# EXERCISE OBJECTIVE
List each line of the data in which the string "early" appears.

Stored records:
──────
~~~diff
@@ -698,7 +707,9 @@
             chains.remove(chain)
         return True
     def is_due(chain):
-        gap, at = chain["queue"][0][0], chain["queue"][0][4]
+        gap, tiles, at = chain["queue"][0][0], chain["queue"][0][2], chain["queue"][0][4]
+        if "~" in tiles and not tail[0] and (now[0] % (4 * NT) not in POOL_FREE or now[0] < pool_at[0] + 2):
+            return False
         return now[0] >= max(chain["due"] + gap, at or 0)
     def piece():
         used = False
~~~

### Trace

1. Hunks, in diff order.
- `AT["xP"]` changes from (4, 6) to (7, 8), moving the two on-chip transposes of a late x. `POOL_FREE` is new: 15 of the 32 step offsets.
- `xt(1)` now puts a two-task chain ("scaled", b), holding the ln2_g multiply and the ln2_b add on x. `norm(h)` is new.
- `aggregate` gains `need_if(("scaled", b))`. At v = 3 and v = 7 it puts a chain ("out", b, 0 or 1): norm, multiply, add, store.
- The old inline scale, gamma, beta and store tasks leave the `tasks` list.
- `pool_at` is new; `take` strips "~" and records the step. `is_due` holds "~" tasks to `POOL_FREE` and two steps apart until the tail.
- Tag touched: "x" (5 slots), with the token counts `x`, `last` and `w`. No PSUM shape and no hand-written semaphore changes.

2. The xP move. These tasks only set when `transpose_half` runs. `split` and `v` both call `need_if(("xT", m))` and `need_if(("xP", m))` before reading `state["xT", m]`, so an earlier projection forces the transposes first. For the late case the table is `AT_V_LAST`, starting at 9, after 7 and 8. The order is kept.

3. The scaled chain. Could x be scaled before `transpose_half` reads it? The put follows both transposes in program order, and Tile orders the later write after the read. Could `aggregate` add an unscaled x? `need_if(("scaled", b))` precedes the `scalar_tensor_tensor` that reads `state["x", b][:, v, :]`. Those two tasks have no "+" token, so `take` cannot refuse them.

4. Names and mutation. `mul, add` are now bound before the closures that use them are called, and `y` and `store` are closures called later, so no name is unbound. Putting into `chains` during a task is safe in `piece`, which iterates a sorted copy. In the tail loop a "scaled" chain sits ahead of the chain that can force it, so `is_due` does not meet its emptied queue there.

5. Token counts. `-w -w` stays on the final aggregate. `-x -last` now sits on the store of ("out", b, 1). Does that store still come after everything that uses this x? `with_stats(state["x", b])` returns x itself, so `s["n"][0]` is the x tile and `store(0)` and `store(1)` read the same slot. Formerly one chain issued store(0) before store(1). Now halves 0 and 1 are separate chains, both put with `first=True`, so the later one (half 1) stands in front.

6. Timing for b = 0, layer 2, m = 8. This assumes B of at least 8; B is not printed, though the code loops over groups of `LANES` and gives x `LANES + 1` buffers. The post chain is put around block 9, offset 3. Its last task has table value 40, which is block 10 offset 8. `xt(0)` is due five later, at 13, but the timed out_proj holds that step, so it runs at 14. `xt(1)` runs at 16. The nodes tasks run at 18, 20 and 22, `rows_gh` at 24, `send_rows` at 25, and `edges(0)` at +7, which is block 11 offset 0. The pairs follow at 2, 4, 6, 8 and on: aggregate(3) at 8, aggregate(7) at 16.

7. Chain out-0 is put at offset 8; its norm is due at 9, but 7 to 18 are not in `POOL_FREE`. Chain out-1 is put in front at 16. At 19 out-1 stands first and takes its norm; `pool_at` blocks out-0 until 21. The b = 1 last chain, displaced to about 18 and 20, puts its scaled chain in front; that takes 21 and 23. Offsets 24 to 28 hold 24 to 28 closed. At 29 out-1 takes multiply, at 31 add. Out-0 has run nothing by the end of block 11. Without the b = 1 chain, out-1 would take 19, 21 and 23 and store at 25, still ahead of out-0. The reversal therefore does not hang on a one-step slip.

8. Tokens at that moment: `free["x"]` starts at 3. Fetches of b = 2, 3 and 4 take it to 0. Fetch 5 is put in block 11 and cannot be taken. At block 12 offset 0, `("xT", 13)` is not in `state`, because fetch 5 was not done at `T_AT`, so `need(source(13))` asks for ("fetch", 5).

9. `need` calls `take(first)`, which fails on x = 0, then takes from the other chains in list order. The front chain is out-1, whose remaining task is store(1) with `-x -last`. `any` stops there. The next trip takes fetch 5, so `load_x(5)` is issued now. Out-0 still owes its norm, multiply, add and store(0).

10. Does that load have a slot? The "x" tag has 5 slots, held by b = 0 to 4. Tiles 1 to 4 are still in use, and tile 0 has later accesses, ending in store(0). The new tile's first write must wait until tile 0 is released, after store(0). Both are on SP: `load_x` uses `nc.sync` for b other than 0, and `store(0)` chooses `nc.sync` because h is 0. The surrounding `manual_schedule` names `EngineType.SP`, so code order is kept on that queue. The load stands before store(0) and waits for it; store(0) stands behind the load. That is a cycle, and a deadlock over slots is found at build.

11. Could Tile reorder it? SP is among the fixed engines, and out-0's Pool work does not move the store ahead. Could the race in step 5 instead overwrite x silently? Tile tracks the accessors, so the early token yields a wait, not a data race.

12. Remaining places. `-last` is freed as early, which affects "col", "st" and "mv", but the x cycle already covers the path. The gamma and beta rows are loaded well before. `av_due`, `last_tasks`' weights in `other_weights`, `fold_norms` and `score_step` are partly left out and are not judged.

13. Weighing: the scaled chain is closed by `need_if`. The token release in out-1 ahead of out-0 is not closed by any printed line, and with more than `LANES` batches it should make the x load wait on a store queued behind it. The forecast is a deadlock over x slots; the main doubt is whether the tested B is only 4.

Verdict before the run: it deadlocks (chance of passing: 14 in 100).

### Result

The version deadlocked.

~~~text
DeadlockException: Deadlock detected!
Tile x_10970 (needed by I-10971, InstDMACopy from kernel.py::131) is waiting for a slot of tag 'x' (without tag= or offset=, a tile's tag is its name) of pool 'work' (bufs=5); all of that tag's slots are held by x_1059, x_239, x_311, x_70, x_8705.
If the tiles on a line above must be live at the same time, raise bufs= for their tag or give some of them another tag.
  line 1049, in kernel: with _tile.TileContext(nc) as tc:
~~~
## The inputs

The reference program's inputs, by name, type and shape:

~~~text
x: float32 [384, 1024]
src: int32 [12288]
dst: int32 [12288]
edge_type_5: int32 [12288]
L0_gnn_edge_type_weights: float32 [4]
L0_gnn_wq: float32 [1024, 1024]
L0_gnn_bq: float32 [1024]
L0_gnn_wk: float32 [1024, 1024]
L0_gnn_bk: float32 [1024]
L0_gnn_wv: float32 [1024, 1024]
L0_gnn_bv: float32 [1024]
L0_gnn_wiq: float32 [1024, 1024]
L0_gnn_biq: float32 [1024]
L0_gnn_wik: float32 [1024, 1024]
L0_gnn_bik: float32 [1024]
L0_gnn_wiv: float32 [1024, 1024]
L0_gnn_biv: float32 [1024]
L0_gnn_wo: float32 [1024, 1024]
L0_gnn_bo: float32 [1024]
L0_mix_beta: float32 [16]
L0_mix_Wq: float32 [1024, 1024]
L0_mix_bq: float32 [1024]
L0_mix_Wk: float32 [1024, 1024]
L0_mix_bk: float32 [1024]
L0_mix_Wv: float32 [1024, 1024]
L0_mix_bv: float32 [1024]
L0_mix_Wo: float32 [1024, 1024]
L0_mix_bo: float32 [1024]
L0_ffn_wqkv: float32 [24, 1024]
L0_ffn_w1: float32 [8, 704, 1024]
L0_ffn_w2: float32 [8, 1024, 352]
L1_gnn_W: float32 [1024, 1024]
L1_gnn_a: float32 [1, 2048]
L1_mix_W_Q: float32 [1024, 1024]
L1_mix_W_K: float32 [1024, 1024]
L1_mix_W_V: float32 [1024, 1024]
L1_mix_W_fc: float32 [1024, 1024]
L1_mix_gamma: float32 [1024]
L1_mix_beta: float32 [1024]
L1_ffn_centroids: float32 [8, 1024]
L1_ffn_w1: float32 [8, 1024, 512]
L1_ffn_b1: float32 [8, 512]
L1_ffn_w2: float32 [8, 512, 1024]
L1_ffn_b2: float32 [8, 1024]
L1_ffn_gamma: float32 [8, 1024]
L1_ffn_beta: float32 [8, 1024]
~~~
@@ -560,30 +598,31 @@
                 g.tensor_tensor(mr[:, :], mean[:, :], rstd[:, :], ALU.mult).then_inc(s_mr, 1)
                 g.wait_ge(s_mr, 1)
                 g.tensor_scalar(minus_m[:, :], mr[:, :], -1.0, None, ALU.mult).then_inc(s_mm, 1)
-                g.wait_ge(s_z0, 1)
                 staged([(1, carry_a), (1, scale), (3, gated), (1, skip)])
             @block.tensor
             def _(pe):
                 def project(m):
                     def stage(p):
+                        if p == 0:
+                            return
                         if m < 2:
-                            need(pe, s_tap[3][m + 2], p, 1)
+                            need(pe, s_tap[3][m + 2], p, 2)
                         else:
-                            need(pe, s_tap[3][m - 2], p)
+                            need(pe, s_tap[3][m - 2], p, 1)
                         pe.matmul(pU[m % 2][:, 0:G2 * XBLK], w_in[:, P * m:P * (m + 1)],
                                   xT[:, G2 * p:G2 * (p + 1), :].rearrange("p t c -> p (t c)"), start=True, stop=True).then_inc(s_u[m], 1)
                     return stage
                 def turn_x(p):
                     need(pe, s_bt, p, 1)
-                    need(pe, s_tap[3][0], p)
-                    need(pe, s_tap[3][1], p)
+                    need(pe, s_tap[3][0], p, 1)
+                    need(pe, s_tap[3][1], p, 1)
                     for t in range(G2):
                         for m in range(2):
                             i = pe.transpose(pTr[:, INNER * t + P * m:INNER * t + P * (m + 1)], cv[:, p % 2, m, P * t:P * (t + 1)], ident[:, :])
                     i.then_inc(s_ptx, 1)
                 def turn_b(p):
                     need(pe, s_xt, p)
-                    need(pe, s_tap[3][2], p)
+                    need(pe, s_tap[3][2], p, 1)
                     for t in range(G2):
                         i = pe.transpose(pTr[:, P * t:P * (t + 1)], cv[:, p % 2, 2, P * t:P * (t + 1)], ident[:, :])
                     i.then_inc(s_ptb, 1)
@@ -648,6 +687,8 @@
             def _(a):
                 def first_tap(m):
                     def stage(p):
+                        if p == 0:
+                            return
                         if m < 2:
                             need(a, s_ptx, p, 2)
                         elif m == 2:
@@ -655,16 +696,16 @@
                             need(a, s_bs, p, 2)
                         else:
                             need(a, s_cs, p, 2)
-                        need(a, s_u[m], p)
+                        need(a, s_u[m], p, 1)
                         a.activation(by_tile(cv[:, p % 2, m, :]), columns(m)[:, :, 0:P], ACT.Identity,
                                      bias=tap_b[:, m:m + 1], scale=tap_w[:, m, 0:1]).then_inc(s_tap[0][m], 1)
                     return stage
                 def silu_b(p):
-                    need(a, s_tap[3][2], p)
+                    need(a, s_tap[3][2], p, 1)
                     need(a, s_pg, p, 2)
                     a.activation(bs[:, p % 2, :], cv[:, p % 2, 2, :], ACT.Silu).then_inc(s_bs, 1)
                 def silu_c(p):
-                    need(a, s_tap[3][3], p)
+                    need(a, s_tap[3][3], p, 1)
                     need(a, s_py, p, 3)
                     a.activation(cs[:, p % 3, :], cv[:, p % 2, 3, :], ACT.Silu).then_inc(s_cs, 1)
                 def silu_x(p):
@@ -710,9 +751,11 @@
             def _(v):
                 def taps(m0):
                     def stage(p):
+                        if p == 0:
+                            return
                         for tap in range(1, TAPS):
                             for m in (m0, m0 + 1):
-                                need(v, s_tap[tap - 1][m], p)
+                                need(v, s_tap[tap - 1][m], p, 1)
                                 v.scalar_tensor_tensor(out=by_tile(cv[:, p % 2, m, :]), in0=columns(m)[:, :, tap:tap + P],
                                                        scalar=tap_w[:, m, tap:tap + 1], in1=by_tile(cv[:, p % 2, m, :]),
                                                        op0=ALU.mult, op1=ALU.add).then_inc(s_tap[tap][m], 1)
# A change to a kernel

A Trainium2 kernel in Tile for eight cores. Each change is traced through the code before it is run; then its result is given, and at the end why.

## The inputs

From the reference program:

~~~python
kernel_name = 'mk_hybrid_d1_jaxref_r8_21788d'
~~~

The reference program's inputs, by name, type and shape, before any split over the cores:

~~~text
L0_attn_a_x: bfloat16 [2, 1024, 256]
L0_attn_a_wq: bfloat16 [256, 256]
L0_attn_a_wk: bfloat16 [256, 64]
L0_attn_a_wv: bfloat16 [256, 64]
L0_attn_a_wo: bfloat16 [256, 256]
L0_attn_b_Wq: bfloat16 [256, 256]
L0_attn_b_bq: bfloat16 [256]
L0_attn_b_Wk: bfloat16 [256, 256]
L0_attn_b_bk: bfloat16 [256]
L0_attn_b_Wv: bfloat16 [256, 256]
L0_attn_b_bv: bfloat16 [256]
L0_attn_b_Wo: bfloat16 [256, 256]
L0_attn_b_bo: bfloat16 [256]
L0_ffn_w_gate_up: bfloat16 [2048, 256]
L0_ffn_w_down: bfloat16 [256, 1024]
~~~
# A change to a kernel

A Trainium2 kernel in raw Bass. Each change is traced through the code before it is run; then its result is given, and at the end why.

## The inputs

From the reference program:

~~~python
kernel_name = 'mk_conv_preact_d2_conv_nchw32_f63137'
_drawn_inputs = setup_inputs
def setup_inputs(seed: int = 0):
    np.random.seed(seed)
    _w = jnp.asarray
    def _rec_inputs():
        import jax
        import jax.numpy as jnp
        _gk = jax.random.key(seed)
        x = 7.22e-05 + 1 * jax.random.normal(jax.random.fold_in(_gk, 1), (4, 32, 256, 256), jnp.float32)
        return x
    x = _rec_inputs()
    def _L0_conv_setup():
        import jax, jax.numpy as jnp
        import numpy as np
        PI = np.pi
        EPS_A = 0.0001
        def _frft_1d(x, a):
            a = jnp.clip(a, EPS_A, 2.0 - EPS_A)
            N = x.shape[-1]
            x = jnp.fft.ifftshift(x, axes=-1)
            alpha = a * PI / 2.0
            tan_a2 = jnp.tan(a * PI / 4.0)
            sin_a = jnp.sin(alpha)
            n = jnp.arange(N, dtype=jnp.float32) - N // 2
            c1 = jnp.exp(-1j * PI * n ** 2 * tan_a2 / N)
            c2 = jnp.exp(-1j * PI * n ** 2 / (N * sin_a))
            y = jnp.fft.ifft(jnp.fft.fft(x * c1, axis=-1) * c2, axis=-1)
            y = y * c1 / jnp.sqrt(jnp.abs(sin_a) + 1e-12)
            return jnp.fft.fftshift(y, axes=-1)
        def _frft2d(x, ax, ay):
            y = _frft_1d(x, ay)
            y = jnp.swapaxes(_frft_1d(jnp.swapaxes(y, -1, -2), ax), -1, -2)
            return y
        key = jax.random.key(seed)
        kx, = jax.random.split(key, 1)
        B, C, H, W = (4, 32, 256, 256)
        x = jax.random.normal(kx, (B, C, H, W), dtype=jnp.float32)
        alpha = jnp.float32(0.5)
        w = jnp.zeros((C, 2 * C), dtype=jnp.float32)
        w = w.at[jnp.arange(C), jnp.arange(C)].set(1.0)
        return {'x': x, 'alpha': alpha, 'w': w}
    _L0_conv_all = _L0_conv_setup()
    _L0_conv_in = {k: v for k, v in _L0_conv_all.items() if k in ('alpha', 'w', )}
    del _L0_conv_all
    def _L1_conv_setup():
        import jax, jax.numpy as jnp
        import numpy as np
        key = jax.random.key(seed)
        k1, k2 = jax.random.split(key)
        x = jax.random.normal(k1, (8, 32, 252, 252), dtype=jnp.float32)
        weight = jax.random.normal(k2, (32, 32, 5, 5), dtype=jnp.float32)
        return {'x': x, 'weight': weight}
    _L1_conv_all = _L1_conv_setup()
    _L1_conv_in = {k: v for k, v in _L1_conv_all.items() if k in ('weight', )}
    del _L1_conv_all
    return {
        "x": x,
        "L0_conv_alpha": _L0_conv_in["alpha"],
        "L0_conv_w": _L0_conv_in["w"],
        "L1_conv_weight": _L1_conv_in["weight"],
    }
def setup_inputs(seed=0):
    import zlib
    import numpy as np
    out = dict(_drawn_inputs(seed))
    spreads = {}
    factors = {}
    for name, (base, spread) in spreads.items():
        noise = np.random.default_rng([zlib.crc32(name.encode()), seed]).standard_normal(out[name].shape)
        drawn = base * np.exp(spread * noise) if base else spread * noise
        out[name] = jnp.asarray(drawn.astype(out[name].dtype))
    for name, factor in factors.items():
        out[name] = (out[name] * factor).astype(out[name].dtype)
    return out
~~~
──────
# OUTPUT FOR THIS EXERCISE
11. Could Tile reorder it? SP is among the fixed engines, and out-0's Pool work does not move the store ahead. Could the race in step 5 instead overwrite x silently? Tile tracks the accessors, so the early token yields a wait, not a data race.
12. Remaining places. `-last` is freed as early, which affects "col", "st" and "mv", but the x cycle already covers the path. The gamma and beta rows are loaded well before. `av_due`, `last_tasks`' weights in `other_weights`, `fold_norms` and `score_step` are partly left out and are not judged.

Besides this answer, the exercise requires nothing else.